_BRIEF_
Every line with "check" in it should be copied from the data.

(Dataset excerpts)

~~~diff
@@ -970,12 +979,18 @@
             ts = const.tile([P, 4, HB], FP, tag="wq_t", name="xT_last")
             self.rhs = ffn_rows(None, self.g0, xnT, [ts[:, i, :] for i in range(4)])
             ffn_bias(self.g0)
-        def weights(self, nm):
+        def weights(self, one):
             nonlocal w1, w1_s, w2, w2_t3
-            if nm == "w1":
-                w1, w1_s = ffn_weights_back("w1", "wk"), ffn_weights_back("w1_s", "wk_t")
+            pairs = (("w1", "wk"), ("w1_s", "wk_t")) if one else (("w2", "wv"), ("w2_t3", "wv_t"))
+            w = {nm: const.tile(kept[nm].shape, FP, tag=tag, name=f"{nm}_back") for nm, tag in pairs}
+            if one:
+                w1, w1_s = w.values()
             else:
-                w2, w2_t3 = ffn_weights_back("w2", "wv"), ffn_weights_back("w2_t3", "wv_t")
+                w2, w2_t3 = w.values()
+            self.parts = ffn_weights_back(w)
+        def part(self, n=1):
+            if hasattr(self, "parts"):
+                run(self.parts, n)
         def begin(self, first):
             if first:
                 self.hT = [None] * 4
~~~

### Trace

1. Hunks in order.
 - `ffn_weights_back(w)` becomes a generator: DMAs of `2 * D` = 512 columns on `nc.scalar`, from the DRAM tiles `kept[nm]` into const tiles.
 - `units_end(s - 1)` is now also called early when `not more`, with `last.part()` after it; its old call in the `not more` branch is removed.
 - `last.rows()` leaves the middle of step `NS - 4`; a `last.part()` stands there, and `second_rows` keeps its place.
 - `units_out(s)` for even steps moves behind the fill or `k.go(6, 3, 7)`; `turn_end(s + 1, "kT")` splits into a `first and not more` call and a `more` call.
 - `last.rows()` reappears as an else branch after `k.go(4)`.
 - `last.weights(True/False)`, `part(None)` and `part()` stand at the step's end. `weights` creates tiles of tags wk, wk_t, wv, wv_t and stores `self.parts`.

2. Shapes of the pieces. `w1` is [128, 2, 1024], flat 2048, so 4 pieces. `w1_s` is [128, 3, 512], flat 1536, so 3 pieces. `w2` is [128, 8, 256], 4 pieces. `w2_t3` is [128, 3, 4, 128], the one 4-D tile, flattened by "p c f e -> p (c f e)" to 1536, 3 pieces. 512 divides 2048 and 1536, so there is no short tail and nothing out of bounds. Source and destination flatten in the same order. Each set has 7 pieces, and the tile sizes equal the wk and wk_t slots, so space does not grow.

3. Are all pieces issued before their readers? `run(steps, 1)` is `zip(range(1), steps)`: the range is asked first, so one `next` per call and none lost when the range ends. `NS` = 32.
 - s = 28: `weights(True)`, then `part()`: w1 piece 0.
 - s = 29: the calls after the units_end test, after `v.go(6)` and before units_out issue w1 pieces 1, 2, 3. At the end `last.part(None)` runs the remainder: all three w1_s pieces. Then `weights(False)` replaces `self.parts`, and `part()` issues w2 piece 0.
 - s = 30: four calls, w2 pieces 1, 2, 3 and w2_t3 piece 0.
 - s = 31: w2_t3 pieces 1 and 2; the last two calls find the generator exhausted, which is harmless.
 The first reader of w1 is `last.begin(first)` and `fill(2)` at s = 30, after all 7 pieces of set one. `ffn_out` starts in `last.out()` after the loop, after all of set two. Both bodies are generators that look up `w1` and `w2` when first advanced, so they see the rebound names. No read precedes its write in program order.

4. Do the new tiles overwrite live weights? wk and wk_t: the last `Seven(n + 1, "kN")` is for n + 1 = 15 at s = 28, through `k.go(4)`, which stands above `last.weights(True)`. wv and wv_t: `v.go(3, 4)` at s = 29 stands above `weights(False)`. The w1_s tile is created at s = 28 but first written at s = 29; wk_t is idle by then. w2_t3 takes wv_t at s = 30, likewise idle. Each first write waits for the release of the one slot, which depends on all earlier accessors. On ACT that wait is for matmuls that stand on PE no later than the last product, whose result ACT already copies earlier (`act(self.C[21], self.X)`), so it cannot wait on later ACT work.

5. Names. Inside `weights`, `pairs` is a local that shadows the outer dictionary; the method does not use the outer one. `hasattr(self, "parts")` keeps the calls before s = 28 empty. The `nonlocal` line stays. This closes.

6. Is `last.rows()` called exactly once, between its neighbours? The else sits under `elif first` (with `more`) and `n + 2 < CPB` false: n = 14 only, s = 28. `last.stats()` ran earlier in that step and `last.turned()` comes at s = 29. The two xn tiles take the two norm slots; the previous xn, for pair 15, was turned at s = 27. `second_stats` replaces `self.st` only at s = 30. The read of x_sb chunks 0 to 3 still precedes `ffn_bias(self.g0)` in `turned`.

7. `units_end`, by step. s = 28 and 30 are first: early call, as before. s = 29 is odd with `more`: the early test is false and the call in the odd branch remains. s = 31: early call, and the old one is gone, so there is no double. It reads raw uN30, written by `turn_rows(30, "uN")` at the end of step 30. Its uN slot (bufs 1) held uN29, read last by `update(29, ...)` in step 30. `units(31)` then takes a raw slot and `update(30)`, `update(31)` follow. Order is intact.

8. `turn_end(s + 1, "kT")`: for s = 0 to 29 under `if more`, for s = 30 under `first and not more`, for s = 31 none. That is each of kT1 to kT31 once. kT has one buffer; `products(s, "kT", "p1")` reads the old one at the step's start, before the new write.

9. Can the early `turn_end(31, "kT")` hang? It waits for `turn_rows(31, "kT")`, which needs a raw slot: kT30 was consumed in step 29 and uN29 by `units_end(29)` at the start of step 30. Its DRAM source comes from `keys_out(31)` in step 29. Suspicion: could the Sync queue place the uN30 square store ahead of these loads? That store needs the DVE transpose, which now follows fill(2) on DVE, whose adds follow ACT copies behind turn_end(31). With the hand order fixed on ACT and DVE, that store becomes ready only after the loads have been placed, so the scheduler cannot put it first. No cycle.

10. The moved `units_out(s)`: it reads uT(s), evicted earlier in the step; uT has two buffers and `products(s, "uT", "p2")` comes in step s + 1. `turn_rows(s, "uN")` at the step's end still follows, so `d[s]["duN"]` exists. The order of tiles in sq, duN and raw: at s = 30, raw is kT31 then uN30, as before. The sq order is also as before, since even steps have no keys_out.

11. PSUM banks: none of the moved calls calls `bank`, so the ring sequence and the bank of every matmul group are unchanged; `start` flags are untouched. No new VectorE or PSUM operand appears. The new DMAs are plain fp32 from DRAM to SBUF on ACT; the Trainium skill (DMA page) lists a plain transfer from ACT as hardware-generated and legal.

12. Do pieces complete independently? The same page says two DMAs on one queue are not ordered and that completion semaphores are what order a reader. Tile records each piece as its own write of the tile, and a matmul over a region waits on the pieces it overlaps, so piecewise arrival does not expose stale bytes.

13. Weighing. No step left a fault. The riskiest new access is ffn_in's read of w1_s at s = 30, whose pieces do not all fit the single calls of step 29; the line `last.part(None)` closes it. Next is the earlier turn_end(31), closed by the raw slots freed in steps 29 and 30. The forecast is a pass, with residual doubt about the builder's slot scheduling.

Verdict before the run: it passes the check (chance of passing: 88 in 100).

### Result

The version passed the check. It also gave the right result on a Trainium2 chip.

_SOLUTION BELOW_
Verdict before the run: it passes the check (chance of passing: 88 in 100).
The version passed the check. It also gave the right result on a Trainium2 chip.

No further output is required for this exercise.